SELECT pt.user_id                                                         
     FROM post_timings pt                                                      
     JOIN badge_posts b ON b.post_number = pt.post_number AND                  
                           b.topic_id = pt.topic_id                            
     JOIN topics t ON = pt.topic_id                                       
     LEFT JOIN user_badges ub ON ub.badge_id = 17 AND ub.user_id = pt.user_id  
     WHERE IS NULL AND t.posts_count > 100                               
     GROUP BY pt.user_id, pt.topic_id, t.posts_count                           
     HAVING count(*) >= t.posts_count

and indeed I get the same results - taking forever. And with forever I mean I let it run for at least 20 minutes before I interrupted this query.

My biggest concern is that this will only worsen due to the fact that this is a rather active forum and we’ve only been underway for 2.5 months.

Is there any suggestion you have that could alleviate this situation?

It is inherently extremely expensive to figure out if a user read EVERY single post on a topic across all topics across all users.

If you don’t have the hardware to handle that I would recommend just disabling the reader badge.

I am on the fence big time on the value of “calculateavgtime” I am not convinced we even need this long term


Hi Sam,

Thanks for the suggestion - I’ve disabled the reader badge, will do some more testing to see if indeed BadgeGrant now works again for the other badges.
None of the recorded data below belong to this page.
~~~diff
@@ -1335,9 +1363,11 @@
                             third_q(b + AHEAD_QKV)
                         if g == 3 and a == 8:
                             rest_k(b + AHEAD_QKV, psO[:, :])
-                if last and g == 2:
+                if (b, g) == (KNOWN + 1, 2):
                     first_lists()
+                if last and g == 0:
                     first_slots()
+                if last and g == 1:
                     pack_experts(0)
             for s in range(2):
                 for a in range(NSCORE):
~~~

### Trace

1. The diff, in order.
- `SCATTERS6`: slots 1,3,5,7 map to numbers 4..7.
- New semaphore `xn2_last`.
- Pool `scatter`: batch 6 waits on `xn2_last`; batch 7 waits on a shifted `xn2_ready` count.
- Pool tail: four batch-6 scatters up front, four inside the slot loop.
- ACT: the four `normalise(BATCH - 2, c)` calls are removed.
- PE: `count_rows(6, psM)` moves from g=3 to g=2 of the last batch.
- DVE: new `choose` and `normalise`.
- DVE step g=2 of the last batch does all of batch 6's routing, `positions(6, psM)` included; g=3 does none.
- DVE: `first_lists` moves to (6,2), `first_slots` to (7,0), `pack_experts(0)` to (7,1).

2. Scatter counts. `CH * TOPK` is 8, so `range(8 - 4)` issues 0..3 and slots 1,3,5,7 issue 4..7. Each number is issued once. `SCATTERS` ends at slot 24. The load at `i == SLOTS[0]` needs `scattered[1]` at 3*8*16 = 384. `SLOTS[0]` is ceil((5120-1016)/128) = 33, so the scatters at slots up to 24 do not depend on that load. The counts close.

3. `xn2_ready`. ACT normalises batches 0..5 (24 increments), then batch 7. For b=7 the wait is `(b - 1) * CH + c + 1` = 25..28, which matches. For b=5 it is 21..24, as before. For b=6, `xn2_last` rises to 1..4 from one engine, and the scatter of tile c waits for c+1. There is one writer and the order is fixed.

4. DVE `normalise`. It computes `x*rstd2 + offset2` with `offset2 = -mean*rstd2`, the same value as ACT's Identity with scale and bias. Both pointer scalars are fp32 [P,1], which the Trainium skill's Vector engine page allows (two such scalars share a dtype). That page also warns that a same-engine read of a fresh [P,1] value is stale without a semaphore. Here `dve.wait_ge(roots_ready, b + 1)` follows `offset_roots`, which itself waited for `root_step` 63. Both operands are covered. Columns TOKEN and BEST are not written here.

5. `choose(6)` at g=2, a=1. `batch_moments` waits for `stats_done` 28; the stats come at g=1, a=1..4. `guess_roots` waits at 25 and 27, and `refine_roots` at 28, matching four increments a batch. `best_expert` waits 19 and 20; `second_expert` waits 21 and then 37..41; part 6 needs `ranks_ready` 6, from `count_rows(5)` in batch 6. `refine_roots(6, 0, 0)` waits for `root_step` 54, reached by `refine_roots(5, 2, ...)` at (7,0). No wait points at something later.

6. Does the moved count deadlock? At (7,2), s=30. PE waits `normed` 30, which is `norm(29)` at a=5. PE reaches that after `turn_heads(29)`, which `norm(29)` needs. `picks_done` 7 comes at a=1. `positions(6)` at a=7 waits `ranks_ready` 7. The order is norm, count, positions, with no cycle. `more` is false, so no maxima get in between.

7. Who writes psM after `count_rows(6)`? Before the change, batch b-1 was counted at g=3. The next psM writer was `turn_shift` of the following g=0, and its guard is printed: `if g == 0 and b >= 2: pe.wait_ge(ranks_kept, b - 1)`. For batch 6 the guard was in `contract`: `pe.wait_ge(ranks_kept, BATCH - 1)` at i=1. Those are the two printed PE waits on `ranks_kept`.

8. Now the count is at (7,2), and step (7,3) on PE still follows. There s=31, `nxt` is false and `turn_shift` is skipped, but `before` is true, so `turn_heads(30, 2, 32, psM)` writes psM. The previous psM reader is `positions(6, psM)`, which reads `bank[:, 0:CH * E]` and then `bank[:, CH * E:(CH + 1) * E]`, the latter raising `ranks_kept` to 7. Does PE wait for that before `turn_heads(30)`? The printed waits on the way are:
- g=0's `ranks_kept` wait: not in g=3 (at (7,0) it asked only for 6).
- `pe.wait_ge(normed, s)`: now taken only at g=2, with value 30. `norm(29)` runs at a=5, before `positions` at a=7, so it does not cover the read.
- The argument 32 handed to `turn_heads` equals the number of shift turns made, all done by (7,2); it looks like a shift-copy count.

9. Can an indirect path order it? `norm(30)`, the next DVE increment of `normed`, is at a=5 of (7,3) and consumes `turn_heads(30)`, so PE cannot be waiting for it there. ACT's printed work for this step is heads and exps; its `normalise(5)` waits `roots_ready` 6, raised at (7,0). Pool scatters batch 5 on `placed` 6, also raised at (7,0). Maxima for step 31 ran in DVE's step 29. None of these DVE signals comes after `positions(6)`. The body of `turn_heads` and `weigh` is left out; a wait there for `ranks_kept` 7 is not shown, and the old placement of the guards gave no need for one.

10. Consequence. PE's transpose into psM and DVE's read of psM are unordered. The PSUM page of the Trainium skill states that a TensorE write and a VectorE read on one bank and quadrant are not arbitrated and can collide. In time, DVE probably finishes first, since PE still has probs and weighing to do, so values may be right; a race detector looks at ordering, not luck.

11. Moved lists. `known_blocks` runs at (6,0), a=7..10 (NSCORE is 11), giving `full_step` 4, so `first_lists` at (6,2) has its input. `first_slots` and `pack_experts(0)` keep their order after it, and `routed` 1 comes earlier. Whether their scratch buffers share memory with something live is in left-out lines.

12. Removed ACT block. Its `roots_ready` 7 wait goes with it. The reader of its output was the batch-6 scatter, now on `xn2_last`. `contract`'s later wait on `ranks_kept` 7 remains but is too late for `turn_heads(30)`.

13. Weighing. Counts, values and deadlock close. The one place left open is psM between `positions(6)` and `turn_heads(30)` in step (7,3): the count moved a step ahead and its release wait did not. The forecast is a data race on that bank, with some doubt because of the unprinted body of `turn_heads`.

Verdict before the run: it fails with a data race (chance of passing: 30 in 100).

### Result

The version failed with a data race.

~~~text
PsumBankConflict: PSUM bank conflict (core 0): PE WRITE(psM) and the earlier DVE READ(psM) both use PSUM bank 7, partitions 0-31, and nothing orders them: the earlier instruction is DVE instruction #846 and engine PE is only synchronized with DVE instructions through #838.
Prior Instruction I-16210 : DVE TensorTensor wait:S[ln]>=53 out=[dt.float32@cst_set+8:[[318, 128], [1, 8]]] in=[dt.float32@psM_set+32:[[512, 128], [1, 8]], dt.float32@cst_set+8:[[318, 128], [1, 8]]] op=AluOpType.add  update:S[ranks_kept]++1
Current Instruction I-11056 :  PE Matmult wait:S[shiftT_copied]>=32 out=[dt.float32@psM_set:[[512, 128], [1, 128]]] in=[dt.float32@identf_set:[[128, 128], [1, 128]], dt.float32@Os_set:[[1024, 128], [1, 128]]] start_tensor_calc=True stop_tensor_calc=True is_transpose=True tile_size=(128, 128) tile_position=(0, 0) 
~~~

If there’s anything else I can do, or test or so, please let me know :slight_smile: . I don’t just want to take back, if there’s things I can do that may help then I’m more than happy to do so.


Just a quick update: BadgeGrant works again, so THANK YOU!

The Jobs::Weekly still triggers the calculation of avg_time based on stuff from post_timings, so that’s not very happy yet, but at least something’s started working again :wink:

I do wonder what else there is in the Weekly job, because if I kill the query that keeps on running forever, then the rest of that job probably will not be executed either.

1 Like

Denormalizing & pruning the post_timings table also came up during GDPR work, and I wasn’t really able to come up with a coherent plan of action there either. The (user, post, duration) really does get used individually and without a solid time cutoff, so you can’t just truncate the table and expect that you’re only purging old entries.


Is there any other low hanging fruit left out there as far as removing IP address from tables where we were needlessly collecting it?